Repeated Measures Linear Regression Model (The MIXED Procedure) A more flexible analytic approach is the repeated measures linear model using PROC MIXED(Wolfinger, Russ and Chang, Ming). As in repeated measures ANOVA, this method tests the significance of the interaction term while accounting for correlation between measures. Unlike the ANOVA model, however, this method provides estimates model parameters and can be used to create predicted outcome values. Like the ANOVA model, an interaction term between time and exposure in the model allows the slopes of the exposure groups to differ. The LSMEANS and ESTIMATE statements can be used to generate summary predicted values for different subgroups within the analytic cohort. In addition, the model coefficients can be used to predict mean outcome values in the full cohort under different counterfactual scenarios. For example, to estimate the mean adherence in the full cohort during the pre period assuming no exposure in the post period, keep only the POST=0 records, set EXPOSED=0 for all cohort members, and generate predicted values using the model coefficients. Repeating this for all time periods and exposures can provide more realistic estimates of the outcome than the methodology used by the LSMEANS statement.
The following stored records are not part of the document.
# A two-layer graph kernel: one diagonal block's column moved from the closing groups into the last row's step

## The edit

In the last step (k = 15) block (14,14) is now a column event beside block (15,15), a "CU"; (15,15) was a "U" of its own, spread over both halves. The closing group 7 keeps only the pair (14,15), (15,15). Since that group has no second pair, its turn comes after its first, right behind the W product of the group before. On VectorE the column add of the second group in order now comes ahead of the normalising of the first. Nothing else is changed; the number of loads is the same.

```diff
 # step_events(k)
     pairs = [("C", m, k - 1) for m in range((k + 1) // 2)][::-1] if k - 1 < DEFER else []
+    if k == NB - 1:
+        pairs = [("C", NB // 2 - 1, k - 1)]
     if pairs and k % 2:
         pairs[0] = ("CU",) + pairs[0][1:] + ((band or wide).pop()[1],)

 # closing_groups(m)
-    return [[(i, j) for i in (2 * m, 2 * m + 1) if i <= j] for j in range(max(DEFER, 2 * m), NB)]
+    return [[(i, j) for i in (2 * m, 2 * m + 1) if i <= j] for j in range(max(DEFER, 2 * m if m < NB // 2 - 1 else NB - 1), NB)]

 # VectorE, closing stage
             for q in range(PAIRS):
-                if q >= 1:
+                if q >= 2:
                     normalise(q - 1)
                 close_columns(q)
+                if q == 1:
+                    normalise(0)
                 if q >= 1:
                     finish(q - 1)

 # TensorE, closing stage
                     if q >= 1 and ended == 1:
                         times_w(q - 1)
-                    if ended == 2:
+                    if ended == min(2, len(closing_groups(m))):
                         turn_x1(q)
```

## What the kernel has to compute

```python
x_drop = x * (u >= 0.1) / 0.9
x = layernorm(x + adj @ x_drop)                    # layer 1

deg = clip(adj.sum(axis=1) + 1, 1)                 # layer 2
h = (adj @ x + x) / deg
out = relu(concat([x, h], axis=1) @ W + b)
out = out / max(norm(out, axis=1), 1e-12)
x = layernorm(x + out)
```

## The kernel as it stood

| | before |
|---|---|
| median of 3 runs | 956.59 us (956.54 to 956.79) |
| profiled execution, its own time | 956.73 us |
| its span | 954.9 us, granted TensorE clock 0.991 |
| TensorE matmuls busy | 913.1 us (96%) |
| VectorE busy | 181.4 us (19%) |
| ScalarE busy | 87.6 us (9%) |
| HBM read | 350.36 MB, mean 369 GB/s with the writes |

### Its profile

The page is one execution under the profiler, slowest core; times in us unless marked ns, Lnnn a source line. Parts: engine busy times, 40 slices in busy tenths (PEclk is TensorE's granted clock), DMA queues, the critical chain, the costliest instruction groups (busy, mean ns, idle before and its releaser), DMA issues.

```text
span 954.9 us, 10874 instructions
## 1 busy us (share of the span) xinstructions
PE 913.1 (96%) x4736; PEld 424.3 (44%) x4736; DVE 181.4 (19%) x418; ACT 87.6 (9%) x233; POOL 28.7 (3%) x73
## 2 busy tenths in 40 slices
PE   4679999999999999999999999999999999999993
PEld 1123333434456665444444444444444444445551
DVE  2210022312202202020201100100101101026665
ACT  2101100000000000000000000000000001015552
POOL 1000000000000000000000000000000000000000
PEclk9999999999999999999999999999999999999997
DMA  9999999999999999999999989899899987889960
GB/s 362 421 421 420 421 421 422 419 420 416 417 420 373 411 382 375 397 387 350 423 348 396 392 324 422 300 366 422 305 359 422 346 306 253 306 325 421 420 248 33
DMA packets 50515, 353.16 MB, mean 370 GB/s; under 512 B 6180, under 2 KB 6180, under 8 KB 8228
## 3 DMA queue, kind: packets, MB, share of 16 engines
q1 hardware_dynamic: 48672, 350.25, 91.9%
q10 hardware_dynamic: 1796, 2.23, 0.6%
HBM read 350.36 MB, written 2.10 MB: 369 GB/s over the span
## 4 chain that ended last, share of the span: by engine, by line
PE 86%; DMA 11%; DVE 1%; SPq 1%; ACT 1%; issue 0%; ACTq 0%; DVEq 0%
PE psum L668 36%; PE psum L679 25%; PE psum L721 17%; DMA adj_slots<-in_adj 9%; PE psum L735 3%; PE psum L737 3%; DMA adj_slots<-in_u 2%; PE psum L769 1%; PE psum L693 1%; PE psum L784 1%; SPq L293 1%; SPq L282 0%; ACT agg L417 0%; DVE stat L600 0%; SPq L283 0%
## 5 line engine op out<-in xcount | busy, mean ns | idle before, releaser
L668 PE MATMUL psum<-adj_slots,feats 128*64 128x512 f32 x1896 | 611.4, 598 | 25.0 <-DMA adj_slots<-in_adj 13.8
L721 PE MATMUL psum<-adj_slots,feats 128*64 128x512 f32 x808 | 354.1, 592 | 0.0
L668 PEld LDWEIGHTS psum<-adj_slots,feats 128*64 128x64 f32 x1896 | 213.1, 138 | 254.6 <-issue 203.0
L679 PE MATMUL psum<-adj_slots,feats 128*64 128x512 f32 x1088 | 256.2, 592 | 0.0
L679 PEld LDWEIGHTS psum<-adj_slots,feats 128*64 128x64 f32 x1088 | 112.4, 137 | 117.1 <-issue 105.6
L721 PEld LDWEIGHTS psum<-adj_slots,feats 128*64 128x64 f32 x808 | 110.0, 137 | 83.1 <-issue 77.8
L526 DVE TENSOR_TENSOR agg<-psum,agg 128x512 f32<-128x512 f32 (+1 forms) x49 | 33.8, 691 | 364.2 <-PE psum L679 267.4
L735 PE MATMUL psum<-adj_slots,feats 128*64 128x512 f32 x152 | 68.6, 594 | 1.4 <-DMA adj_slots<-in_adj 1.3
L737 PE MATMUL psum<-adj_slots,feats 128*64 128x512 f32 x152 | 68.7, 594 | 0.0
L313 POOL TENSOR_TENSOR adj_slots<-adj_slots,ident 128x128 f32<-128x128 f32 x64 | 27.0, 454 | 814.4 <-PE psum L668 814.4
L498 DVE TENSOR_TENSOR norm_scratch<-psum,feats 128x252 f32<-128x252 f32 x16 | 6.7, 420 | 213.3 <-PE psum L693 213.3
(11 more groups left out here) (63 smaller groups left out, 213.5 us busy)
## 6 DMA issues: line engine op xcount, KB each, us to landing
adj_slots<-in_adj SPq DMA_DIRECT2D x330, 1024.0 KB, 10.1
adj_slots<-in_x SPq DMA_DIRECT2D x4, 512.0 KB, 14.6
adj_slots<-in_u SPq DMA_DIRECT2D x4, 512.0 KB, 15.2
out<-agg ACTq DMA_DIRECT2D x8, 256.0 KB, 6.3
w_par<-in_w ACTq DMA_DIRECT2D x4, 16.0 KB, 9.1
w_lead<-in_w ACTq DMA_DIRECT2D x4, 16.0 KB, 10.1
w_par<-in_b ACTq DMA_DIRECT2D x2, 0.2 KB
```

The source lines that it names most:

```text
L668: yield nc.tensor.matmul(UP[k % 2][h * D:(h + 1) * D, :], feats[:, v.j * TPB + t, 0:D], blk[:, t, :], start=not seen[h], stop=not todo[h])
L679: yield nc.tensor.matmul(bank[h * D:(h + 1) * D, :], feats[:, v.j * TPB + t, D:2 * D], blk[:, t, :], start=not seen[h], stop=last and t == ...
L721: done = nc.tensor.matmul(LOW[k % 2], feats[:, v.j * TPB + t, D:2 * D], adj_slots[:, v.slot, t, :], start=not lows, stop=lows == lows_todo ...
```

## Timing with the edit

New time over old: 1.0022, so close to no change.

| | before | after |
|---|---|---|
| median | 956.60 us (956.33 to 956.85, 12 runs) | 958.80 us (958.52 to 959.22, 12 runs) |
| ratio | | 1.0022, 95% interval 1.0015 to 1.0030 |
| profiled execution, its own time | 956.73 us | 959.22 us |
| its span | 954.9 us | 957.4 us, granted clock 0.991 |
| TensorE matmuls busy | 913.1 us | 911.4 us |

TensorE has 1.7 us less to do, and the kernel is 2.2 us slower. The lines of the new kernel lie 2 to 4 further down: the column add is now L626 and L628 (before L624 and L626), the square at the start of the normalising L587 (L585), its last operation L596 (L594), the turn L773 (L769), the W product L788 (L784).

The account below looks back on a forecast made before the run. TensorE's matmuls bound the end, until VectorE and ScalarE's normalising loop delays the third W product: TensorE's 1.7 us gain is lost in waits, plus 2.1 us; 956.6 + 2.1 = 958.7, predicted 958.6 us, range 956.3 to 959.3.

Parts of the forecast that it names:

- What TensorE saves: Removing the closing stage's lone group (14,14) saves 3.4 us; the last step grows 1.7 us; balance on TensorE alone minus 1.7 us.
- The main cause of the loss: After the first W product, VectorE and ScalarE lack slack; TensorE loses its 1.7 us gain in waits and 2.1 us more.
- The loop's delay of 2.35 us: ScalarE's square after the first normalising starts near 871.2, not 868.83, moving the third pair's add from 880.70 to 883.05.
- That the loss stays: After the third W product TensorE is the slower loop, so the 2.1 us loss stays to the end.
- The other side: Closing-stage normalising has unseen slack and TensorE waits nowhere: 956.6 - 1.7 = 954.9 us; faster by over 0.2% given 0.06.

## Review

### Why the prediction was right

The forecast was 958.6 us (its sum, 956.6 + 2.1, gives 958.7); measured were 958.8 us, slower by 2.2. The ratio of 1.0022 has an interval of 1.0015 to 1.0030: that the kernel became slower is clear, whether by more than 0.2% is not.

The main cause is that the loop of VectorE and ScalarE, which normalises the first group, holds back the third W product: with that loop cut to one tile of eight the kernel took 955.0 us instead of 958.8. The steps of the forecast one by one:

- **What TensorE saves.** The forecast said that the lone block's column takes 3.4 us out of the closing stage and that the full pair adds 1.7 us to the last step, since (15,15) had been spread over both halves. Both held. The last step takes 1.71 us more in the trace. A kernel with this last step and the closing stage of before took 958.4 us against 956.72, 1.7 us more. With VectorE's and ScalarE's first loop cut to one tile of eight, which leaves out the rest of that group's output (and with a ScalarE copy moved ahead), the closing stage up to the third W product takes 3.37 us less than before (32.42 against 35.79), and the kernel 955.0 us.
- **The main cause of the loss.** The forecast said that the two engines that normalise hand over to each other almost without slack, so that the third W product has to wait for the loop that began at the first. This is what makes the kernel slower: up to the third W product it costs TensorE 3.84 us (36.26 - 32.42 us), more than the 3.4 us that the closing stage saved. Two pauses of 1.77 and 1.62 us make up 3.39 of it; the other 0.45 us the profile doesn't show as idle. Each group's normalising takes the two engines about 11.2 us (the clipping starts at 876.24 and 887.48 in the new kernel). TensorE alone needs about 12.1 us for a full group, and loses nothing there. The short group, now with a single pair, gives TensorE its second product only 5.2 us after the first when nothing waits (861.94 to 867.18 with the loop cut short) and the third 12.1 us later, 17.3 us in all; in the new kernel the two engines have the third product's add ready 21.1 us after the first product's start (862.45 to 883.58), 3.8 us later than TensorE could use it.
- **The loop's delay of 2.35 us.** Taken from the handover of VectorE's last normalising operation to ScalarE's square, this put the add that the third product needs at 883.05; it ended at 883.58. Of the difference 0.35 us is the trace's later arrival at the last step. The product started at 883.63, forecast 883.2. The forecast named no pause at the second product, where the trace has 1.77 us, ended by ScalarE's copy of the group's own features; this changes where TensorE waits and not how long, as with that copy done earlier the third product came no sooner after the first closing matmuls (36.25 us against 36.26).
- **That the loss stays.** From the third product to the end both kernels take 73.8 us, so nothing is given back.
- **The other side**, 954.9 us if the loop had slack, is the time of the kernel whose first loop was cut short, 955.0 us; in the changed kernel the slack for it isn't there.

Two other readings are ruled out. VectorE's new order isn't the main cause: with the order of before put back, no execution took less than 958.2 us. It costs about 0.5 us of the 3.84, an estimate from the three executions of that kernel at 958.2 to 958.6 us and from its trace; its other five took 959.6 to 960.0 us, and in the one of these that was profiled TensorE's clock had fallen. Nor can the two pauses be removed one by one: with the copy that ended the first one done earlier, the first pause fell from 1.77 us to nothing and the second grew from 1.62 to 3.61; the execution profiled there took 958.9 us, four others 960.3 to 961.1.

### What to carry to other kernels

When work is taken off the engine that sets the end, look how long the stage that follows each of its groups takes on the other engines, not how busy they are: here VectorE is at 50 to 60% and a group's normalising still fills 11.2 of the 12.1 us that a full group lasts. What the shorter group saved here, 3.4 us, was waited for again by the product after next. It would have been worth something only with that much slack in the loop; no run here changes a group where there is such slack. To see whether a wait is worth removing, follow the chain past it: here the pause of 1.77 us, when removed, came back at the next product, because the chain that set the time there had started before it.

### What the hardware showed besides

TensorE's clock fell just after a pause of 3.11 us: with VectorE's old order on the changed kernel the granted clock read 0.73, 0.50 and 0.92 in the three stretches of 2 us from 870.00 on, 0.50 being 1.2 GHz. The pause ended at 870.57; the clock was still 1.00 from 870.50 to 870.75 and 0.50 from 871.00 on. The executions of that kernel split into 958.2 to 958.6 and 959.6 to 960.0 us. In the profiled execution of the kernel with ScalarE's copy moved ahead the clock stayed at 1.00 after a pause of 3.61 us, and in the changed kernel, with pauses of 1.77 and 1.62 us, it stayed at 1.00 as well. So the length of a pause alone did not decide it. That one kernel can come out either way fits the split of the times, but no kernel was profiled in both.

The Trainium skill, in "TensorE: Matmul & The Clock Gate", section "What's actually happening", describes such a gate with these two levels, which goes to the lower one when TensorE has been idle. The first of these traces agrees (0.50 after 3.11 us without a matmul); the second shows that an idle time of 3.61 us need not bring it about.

Using Propensity Score In many situations, it is desirable to analyze a cohort composed of exposure groups with very similar characteristics, as would be the case in a cohort created for a randomized control trial. As in other causal observational methods, this similarity of distributions may be achieved by first modeling the probability of being in the exposed group using the available measured characteristics for the cohort. These probabilities, the "propensity" to be exposed, are then used to weight the cohort, hopefully resulting in similar distributions of potential confounders in the exposed and unexposed groups.

THE D-I-D STUDY DESIGN IN ACTION

DO VBID DRUG BENEFITS AFFECT MEDICATION ADHERENCE IN PATIENTS WITH CHRONIC CONDITIONS FACING INCREASED DEDUCTIBLE COSTS? As a first step in any D-I-D analysis, it is helpful to plot a small sample of pre and post outcome values, grouped by the exposure variable to get a feel for the overall data. A small random sample of 30 individuals from the analytic cohort is shown in Figure 4. From this plot, it is clear that the majority of the cohort had relatively high adherence in 2013 and that most patients had only small alterations in adherence during the study period. The overall impression is that those in the exposed group, those with the VBID Rx plan, may be increasing adherence slightly, while those without the plan are more likely to remain stable or decrease slightly.